If a lender does decide to sue, it’s important to show up on the appointed court date. Failure to respond to a court order might result in the issuance of a warrant and eventual arrest.
How Much Can Payday Lenders Take?
Fortunately, there is a limit to how much a lender, including payday lenders, can take from a debtor through wage garnishment. They’re not allowed to take so much of a person’s wages that they can’t support themselves and end up on the street.
The most a payday lender can take from a borrower is the lesser of:
- 25% of the borrower’s disposable income
- The amount that their income exceeds 30 times the federal minimum wage
Disposable income is equal to gross income minus required deductions, like taxes and Social Security. Voluntary contributions don’t factor into the calculation.
The limits are the same for most other debts, except for:
- Federal student loans and tax debts: 15% of disposable income
- Child support and alimony: 60% of disposable income (50% if they’re supporting another child or spouse)
Here’s an example of how this would work in practice:
Tom has $500 of disposable income each week. 25% of those weekly earnings would be $125. Currently, the federal minimum wage is $7.25 an hour. Thirty times $7.25 is $217.50, and $500 minus $217.50 is $282.50.
The first option is the lesser of the two, so a payday lender would only be able to collect $125 from Tom each week. If he made $217.50 a week, garnishment would be illegal.
What Happens When You Don’t Repay?
A payday lender can garnish wages, but it doesn’t happen overnight. It’s the last step in a long and complicated process that starts with a failure to pay. Here’s how it usually goes:
- Borrower fails to pay: Payday loans are much more expensive than other forms of debt. The exorbitant fees make it difficult for borrowers to keep up, especially with repeated use.
- Payday lender attempts to collect: Borrowers usually have to give payday lenders the ability to debit their bank account directly or cash in a post-dated check. Upon failure to pay, they’ll do so immediately.
- Debtholder demands the remaining balance: If a balance remains after the initial attempts to collect, the lender or a debt collection agency will pressure the borrower to pay. That usually includes aggressive or threatening calls.
- Debtholder files a lawsuit: If the borrower is still unable to pay, the lender or debt collector may file a lawsuit against them.
- Judge orders wage garnishment: If the borrower can’t defend themselves or fails to show up to court, the judge will side with the lender. They may order various levies or garnishments, including wage garnishment.
- Debtholder submits the court order: Once the debtholder receives a court order, they’ll submit it to the local sheriff.
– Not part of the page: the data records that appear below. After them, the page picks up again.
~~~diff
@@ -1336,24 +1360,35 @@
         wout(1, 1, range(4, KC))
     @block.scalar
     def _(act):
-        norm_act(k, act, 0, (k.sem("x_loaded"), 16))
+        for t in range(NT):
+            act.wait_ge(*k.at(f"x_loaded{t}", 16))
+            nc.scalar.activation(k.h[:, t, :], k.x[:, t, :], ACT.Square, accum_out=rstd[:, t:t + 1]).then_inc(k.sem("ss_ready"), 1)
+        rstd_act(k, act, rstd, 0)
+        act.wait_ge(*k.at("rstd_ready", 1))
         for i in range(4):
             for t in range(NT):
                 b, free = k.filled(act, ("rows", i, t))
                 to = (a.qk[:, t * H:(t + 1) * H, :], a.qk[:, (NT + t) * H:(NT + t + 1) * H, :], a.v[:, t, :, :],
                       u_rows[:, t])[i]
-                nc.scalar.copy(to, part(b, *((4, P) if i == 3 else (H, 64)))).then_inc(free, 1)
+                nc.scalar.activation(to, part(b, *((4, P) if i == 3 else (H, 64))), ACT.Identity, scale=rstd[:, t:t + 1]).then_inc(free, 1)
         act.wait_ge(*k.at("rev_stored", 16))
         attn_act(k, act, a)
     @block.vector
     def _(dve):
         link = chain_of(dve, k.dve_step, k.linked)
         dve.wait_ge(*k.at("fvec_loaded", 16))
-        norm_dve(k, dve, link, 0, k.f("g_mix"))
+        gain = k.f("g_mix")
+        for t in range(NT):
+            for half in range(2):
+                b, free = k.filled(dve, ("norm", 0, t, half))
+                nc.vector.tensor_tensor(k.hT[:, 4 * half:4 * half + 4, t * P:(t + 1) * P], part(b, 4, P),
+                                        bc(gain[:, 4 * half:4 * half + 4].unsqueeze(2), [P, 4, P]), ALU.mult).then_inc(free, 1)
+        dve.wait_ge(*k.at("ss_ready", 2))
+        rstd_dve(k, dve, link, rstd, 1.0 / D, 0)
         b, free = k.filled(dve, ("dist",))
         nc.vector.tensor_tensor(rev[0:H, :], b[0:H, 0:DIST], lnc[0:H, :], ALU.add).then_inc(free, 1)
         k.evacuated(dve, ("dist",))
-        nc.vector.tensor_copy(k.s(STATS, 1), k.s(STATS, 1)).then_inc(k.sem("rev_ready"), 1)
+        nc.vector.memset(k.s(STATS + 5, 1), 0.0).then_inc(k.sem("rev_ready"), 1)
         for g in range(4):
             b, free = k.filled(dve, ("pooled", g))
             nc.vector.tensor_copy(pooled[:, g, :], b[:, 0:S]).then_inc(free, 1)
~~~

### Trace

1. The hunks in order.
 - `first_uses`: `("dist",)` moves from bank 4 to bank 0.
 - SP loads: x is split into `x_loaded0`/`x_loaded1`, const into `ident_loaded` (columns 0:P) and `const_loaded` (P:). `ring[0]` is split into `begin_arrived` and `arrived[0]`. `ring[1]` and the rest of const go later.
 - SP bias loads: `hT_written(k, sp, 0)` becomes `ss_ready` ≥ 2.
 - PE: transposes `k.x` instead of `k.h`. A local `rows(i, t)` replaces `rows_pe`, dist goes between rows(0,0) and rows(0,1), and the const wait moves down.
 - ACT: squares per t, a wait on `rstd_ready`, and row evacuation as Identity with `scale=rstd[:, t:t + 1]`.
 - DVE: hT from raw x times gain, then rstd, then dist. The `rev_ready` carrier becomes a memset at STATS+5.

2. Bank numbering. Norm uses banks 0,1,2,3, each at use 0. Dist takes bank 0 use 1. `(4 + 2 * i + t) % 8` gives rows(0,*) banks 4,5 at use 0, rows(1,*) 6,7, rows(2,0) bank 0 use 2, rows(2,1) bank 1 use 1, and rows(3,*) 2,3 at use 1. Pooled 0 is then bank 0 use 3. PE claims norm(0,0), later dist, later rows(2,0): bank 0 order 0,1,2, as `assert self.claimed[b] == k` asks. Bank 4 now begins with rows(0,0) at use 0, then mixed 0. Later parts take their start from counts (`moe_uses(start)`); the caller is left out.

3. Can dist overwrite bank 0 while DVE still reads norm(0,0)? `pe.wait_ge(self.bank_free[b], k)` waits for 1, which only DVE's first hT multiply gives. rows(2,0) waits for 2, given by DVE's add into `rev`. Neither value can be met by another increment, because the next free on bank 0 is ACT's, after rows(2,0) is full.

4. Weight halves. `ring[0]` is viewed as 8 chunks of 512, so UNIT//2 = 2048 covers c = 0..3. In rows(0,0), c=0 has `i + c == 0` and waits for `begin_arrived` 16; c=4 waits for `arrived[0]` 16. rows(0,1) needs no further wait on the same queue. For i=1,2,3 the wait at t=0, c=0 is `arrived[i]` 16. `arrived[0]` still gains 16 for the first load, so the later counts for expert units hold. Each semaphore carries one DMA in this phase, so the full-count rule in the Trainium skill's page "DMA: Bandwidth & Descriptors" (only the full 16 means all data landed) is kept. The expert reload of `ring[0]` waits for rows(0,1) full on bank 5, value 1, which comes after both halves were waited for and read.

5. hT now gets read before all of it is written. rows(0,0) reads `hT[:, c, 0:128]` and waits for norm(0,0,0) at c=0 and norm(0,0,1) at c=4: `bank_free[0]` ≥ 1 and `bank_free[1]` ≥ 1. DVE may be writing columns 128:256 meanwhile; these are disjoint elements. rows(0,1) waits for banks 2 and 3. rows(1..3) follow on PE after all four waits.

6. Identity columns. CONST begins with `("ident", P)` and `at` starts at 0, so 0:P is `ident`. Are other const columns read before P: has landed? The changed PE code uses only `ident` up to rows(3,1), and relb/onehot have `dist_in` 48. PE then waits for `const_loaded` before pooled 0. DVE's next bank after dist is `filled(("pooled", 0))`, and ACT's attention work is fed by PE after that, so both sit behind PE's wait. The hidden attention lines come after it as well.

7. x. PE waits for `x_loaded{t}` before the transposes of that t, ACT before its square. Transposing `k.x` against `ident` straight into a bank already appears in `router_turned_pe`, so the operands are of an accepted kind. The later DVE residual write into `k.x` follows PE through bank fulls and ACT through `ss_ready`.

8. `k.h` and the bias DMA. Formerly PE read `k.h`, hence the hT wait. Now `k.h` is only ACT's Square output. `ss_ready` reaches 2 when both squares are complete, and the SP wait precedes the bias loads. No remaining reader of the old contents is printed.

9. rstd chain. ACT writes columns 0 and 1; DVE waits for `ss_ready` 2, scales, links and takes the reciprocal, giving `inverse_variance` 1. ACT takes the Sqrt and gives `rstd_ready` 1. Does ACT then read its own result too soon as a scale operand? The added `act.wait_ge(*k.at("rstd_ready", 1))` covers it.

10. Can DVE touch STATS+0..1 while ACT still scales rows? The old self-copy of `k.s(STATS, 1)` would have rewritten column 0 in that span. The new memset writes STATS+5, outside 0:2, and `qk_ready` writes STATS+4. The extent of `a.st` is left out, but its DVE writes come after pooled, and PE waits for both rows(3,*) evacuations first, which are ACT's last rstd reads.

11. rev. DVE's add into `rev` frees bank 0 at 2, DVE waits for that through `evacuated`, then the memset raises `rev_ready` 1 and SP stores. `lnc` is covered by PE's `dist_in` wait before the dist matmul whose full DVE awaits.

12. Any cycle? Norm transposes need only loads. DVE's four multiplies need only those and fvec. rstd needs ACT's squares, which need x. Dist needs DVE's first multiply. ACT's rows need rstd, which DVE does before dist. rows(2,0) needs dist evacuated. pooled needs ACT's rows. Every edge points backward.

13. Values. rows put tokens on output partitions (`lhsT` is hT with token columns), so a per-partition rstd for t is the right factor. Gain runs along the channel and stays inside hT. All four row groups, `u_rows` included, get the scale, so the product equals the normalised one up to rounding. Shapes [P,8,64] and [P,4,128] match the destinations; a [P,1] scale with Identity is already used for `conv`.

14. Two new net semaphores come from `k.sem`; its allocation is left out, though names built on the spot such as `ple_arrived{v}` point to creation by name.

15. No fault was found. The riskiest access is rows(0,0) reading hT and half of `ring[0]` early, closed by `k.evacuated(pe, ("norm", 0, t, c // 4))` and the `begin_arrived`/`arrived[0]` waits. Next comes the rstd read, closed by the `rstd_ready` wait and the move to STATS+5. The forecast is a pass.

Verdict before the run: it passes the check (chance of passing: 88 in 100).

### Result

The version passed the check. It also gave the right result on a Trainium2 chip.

There may be a short waiting period during this phase.
- Employer withholds as needed: The sheriff will serve the wage garnishment order to the borrower’s employer, who will withhold the proper amounts to pay the debtholder.
The wage garnishment will continue until the debt is gone, unless the employee clears the debt using some form of debt relief.
How to Avoid Wage Garnishment
The best way to avoid wage garnishment is, of course, to make payments on time whenever possible. Try not to take out loans that will end up being unaffordable, even if it’s an emergency. That only ever delays problems for the length of the loan and damages credit scores.
After a failure to pay, the best way to avoid wage garnishment is to contact the lender and try to negotiate. They’d usually rather not deal with the hassle or costs of a lawsuit. If a borrower can make them a better offer, they might take the deal.